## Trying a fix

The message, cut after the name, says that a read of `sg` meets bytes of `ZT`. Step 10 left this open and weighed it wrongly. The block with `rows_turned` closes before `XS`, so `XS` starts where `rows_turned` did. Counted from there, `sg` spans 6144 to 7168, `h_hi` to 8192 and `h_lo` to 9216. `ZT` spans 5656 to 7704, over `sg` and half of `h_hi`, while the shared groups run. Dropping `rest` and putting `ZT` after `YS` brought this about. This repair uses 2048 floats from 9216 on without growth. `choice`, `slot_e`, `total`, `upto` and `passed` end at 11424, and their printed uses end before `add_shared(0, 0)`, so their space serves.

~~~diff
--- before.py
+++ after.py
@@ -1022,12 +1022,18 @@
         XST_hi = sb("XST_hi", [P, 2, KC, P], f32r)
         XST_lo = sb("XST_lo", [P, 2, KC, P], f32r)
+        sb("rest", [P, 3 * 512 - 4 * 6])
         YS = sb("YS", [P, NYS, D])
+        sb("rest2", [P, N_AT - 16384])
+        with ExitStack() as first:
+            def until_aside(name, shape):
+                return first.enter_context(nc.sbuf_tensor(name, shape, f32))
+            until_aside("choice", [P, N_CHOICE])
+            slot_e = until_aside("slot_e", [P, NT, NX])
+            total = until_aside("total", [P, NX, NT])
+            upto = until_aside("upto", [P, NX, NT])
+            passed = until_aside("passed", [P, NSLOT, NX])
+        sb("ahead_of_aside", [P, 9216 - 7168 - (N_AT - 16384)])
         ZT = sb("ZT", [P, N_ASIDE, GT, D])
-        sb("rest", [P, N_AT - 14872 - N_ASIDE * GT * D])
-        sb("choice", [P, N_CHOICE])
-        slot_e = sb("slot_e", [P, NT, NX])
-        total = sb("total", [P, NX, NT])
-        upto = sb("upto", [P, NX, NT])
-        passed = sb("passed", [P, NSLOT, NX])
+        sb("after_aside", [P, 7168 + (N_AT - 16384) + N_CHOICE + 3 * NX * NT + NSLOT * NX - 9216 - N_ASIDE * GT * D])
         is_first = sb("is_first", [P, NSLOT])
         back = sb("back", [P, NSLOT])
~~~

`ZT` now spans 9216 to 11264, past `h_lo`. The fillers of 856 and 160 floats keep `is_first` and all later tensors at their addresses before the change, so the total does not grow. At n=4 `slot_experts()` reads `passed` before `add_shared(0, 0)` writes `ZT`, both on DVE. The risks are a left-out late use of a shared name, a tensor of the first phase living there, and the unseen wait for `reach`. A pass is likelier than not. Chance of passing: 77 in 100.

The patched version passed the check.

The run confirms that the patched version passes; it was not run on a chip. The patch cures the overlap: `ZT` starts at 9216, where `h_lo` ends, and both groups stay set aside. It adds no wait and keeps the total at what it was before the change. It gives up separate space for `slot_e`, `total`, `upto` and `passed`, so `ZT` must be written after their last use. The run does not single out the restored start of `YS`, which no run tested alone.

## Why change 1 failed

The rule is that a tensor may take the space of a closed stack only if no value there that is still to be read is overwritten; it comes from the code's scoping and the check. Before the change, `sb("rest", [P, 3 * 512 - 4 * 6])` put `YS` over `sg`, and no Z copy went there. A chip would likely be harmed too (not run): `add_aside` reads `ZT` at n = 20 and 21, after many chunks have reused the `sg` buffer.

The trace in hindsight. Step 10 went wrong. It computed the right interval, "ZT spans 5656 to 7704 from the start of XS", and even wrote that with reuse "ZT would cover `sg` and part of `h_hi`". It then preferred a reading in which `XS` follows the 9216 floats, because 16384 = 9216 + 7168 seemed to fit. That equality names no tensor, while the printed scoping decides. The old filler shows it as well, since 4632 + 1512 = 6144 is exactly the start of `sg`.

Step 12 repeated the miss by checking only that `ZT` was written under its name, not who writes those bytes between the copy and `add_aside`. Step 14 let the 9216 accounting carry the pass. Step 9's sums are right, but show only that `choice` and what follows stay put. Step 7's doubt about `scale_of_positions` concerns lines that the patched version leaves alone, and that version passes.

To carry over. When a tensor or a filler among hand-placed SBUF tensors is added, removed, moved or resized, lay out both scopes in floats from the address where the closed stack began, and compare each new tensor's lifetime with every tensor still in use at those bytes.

__________

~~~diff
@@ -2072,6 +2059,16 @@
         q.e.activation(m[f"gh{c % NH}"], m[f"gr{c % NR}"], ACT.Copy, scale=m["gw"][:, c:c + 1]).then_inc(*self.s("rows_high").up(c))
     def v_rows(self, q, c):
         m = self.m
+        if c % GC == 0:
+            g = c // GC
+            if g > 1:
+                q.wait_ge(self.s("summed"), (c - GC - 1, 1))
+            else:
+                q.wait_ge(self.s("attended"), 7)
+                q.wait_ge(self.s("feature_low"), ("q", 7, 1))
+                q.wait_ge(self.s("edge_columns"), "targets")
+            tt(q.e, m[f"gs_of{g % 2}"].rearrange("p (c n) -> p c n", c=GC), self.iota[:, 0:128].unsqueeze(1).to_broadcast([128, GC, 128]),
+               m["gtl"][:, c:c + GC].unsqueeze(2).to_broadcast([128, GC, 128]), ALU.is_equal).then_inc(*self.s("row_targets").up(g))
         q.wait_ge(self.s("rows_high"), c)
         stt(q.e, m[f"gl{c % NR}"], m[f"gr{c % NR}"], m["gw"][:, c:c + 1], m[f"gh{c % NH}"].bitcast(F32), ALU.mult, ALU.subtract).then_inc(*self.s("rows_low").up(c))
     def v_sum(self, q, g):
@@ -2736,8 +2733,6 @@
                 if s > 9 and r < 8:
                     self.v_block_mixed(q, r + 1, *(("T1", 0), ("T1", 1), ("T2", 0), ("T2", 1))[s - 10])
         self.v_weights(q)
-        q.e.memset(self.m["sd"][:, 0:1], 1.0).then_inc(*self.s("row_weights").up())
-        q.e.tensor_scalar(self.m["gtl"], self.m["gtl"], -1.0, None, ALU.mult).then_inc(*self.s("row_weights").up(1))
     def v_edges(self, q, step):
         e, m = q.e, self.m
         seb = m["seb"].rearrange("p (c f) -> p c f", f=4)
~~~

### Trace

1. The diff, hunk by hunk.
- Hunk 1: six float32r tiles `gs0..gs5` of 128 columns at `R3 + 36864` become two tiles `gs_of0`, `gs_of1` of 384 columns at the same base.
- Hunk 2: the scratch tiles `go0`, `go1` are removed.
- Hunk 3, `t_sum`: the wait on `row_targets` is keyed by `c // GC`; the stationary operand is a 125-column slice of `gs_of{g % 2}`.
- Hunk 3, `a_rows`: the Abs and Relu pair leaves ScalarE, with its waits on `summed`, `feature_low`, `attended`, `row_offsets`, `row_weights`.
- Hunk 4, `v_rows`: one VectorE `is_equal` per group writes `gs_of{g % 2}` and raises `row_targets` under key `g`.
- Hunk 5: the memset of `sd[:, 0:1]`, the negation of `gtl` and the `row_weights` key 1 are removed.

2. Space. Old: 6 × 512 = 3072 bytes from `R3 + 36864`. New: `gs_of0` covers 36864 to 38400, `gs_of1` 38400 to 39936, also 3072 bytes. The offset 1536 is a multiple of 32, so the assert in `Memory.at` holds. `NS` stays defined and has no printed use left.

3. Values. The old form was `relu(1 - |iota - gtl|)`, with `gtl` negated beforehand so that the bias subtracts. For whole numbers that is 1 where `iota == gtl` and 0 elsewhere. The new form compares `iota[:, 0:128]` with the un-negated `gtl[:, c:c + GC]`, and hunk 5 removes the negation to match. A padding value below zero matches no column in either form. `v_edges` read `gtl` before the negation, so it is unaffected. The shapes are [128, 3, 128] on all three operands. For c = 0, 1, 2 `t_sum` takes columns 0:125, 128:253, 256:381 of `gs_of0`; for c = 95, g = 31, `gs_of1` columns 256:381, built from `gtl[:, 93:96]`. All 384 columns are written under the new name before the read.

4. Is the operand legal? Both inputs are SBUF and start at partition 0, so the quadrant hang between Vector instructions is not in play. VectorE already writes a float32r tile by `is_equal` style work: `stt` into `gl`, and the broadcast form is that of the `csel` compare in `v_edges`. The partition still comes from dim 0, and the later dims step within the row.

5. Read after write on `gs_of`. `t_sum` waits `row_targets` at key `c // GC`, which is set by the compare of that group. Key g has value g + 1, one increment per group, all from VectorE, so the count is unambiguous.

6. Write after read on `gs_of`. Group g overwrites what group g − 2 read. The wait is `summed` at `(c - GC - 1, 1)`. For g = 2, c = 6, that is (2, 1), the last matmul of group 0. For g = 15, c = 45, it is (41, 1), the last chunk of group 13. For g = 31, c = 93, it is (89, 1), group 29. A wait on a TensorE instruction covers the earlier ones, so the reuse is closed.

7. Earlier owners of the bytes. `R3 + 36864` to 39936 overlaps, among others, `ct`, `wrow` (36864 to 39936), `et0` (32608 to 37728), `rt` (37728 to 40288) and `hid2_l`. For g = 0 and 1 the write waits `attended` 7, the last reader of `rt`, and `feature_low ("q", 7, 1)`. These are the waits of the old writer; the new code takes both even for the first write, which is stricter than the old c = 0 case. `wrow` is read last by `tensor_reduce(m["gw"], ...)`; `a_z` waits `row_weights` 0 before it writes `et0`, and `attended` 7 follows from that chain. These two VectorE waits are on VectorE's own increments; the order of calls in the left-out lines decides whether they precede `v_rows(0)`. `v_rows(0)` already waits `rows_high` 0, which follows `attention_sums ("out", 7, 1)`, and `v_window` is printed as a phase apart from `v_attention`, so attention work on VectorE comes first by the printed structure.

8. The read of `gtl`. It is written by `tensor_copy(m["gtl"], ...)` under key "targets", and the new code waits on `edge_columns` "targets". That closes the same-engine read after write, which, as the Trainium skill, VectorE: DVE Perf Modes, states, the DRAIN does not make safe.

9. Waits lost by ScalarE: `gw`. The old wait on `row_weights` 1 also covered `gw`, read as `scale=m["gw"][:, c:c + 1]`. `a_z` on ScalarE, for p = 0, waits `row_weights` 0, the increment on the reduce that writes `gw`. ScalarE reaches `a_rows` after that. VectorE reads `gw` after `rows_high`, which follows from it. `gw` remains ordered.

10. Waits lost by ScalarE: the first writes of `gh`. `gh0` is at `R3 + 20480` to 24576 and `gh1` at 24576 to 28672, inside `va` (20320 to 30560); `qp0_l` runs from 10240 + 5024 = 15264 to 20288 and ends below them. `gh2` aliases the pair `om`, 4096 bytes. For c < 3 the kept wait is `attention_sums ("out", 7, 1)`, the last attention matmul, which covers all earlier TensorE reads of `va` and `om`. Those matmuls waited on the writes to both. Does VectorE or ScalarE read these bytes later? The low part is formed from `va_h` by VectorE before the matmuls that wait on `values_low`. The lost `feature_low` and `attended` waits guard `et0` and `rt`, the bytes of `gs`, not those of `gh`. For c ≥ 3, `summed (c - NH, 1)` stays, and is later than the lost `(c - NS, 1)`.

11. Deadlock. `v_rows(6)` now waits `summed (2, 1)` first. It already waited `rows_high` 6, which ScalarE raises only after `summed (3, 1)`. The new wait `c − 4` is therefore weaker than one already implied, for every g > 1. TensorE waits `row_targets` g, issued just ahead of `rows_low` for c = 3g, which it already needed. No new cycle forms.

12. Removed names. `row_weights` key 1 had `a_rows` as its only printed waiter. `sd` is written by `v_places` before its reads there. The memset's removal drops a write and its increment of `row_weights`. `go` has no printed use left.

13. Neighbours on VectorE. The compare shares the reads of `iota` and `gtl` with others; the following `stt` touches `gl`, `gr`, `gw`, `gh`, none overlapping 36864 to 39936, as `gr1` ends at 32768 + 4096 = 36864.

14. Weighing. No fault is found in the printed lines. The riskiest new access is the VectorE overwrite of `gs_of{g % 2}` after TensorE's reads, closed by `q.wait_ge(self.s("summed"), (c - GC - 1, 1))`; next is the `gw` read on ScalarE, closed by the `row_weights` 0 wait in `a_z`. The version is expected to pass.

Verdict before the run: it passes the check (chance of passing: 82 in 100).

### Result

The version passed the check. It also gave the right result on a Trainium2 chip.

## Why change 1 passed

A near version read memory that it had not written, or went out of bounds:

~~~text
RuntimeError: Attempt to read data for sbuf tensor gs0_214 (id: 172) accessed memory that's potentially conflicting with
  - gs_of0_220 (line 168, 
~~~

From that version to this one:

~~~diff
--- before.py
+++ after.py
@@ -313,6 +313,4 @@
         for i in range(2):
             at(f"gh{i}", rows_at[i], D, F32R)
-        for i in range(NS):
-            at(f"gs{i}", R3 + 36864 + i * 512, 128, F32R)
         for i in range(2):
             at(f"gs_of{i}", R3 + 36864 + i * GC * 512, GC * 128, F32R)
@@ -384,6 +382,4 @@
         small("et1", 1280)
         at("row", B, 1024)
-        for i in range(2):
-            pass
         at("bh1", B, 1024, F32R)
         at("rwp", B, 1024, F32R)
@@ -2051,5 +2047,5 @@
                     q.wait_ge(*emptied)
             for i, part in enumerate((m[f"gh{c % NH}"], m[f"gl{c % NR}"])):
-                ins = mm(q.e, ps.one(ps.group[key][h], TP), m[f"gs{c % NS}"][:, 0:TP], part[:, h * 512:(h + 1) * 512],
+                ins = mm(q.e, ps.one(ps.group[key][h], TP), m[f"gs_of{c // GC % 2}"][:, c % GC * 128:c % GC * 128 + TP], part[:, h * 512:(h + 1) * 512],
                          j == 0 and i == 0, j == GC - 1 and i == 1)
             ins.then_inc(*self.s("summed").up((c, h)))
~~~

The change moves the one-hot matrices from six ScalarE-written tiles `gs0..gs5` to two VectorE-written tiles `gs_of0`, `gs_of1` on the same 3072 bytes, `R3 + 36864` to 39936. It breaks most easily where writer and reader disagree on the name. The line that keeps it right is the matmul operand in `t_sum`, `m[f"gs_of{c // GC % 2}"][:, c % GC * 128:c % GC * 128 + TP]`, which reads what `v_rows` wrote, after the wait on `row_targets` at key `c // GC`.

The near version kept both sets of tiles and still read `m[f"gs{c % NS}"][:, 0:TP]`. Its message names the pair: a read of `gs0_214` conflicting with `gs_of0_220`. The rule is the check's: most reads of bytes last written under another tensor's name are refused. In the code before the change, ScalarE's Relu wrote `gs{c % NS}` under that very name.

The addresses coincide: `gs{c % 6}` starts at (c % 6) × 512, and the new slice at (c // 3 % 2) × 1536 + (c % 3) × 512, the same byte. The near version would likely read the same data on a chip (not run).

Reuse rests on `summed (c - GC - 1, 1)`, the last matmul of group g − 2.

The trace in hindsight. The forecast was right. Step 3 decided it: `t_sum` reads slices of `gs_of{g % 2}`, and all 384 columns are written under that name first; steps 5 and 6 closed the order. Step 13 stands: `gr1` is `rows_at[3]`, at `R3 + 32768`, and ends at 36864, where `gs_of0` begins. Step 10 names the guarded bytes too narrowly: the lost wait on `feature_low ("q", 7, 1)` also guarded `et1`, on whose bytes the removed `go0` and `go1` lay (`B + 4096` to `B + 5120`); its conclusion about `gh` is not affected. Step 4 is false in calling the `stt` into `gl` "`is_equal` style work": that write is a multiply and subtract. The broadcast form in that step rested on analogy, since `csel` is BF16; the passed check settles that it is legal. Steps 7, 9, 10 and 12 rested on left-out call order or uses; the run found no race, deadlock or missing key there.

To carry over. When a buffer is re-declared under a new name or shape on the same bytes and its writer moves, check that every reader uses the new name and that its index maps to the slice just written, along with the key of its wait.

__________

Could you tally the lines in the data that contain the string "raises" and answer with the number alone?

2